In collaboration with the Global Alliance to Prevent Prematurity and Stillbirth (GAPPS) at Seattle Children’s Hospital, the study follows the microbes of women throughout pregnancy and shortly after childbirth to examine the impact of the vaginal microbiome. A cohort of about 1,500 women provided samples from the mouth, skin, vagina, and rectum at every trimester throughout pregnancy, at labor and delivery, and at follow-up visits in addition to blood collected early in pregnancy and again at triage. Participants also completed surveys detailing health history, habits, and diet.

Newborns were sampled at multiple sites (rectum, mouth, skin, nares, meconium, stool) at birth and discharge. Placenta, cord blood, and chorioamniotic membranes were gathered as well as the amniotic fluid samples from cesarean deliveries. In total, over 150,000 samples have been used to generate multi-omic data with next-generation DNA sequencing, high-accuracy mass spectrometry, interactomics tools and other high-throughput technologies.

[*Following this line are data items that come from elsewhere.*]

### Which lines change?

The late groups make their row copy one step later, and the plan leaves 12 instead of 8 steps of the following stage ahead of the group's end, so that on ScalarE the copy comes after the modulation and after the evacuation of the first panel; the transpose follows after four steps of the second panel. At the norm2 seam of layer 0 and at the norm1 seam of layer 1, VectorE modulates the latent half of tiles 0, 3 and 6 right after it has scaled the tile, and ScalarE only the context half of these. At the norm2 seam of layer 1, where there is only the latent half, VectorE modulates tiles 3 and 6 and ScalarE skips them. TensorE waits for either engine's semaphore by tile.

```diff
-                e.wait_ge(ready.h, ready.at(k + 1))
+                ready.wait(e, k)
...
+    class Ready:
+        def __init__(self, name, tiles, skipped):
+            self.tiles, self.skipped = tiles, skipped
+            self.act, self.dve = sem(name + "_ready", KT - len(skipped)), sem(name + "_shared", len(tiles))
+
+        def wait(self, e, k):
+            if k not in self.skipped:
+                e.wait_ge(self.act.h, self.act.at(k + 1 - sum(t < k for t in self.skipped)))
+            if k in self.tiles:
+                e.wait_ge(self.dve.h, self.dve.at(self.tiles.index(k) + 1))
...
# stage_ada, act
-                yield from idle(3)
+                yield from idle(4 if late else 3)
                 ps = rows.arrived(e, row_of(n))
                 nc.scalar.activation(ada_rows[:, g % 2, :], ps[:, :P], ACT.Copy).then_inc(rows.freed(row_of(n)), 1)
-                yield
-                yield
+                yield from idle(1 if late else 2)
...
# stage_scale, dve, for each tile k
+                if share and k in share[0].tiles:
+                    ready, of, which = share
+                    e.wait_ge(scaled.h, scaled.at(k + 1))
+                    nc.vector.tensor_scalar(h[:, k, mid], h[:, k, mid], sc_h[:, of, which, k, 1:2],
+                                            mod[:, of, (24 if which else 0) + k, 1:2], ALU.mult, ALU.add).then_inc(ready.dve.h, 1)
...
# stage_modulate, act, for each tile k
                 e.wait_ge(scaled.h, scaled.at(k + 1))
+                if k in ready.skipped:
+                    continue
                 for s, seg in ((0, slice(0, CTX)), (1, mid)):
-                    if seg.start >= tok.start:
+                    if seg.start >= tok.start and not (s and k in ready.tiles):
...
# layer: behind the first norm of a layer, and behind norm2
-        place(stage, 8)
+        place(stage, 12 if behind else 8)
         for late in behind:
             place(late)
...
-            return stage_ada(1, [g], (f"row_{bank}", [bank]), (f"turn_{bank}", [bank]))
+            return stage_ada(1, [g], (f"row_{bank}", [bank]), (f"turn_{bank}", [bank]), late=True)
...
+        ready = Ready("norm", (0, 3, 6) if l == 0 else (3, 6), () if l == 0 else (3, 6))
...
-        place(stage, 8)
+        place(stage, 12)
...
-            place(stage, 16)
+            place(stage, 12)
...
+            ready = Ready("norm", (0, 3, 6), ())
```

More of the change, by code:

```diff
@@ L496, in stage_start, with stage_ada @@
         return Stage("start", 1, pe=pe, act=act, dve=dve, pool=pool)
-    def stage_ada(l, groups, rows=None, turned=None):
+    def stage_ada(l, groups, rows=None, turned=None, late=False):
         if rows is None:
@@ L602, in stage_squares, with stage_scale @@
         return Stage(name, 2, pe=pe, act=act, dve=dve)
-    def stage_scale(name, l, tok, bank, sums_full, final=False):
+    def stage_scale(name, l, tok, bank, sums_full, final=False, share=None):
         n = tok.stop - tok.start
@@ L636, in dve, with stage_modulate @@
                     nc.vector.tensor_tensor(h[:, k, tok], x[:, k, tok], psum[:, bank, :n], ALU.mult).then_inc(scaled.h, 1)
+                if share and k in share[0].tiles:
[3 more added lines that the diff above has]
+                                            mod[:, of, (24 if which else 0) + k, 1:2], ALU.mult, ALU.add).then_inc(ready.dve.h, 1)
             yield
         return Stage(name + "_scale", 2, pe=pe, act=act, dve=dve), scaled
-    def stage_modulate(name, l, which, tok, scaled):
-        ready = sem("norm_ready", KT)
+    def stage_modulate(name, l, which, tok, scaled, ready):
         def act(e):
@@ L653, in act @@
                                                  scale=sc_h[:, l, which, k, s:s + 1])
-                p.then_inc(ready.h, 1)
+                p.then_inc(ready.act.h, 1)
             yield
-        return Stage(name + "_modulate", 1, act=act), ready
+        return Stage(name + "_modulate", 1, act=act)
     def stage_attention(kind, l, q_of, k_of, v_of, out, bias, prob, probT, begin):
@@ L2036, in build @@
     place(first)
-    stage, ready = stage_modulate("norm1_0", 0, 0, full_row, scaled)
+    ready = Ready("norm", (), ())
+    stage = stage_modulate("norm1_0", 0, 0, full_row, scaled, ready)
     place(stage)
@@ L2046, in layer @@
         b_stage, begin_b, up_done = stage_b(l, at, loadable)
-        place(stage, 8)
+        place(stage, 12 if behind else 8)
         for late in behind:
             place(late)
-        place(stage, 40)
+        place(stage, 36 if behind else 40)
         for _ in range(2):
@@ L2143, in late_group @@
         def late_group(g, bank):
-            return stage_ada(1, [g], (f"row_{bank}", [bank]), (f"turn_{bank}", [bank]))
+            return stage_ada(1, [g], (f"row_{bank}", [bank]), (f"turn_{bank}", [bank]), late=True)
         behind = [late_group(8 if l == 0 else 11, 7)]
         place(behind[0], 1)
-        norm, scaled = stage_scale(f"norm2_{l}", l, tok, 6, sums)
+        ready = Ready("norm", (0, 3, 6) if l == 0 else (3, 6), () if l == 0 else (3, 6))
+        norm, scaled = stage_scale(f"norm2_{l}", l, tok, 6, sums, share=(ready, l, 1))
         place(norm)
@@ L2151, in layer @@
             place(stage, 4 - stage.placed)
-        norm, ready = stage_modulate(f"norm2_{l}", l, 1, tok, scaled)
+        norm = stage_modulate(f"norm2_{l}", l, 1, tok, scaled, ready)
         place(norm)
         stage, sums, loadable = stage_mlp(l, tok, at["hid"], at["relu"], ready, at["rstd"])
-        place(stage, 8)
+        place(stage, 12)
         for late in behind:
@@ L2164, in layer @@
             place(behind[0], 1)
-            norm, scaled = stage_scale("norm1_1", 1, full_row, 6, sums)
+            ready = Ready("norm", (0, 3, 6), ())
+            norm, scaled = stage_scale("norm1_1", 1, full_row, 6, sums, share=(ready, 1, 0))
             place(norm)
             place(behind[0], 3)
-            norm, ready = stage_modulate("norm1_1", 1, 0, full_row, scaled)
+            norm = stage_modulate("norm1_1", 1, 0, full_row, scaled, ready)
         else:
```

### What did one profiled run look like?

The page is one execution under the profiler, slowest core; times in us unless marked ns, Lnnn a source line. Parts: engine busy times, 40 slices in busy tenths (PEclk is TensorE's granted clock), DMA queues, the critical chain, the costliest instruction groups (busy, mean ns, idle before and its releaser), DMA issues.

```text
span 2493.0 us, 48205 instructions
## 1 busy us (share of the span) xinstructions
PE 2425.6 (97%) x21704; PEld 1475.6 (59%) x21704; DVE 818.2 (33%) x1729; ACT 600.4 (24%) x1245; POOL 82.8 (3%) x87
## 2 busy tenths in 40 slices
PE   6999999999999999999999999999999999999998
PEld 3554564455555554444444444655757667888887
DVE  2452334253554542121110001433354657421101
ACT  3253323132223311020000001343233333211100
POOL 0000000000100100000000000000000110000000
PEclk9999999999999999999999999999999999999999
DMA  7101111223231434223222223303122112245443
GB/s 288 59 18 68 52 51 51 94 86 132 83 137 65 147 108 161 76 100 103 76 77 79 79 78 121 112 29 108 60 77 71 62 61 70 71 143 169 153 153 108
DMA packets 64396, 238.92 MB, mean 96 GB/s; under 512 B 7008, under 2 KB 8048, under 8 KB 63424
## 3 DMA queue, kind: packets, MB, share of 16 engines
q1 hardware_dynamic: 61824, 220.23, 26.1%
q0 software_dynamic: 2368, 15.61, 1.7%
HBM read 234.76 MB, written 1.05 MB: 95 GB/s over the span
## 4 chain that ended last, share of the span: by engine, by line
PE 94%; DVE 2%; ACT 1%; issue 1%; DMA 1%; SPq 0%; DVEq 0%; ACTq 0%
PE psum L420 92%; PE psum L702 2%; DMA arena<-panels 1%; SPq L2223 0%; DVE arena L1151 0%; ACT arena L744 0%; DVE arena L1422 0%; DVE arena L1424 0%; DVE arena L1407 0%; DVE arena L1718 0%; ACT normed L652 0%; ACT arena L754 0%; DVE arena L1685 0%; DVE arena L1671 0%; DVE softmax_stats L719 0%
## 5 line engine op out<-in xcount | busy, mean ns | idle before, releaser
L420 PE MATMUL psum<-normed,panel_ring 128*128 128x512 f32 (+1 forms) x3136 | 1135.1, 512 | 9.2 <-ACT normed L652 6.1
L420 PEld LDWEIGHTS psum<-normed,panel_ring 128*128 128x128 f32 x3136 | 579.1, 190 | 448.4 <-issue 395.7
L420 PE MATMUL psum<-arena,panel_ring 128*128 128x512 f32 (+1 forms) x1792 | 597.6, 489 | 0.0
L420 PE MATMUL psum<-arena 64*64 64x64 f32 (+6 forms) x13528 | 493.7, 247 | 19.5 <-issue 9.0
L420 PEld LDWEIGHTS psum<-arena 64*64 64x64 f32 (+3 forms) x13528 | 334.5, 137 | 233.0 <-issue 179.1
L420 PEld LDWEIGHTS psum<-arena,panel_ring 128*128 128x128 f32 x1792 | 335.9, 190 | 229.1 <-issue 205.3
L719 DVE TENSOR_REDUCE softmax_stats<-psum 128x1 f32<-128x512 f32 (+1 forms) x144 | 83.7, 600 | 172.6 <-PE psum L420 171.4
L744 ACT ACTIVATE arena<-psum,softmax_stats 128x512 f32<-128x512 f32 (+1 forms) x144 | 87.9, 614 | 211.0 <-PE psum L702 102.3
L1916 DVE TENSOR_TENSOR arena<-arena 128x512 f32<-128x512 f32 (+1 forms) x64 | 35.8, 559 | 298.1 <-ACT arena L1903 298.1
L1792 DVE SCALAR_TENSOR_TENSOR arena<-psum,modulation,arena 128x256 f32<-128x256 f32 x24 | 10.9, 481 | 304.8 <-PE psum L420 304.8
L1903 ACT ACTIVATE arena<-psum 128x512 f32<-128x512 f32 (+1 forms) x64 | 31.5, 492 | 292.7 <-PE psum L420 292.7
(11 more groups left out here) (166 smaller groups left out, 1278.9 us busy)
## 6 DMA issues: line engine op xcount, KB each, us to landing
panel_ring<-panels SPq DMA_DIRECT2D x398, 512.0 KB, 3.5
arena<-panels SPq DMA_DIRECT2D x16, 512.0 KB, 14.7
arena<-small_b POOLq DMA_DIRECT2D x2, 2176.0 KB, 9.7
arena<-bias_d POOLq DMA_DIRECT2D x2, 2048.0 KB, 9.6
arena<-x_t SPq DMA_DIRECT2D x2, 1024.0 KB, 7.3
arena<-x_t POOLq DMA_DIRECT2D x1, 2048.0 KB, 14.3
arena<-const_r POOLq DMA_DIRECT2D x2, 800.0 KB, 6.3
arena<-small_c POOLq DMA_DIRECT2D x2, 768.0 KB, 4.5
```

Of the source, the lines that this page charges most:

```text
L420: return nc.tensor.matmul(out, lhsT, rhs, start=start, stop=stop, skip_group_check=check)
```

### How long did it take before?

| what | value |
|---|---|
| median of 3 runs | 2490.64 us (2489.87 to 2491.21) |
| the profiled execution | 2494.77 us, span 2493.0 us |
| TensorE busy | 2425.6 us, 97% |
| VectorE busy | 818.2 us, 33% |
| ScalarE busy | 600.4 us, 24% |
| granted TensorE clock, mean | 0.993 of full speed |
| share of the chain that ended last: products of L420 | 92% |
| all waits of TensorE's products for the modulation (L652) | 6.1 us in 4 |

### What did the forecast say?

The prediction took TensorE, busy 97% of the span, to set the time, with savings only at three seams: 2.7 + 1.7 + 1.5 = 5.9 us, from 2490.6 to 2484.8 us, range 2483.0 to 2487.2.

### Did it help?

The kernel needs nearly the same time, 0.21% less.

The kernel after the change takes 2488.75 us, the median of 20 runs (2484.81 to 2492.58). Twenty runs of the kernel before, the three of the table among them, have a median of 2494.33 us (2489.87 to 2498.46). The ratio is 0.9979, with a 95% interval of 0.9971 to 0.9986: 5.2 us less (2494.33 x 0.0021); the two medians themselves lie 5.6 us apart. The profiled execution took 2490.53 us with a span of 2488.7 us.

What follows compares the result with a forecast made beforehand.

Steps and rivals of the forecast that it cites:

The problem with all this scientific forward progress, however, is that this project and others like it are generating massive datasets, which in turn creates a need for extensive bioinformatics and computational infrastructure. “The datasets that we’re generating under the MOMS-PI project and the other iHMP projects are really some of the first large-scale multi-omic datasets, and so that provides new challenges,” explained Jennifer Fettweis, MOMS-PI project director. “If it’s the first kind of data of that type, often the analysis tools and the platforms for dealing with that typically don’t already exist.”

The MOMS-PI team recognized that as data becomes less expensive to generate and the data types become more and more complicated, there is a need for new solutions. To unearth them, Fettweis said it made sense to pilot various projects in different directions to see what would work.

Evolving Tool Box

When former VCU bioinformatics grad student and grant-funded employee Shaun Norris was tapped in 2014 to find a way for the MOMS-PI data analysis team to make queries and understand the relationship between the sequenced data, the microbiome profile, and the clinical information received from the study’s surveys, he knew he needed a platform. “So I went out and did a lot of research about different technologies,” he recalled, “and did a lot of testing with different databases.”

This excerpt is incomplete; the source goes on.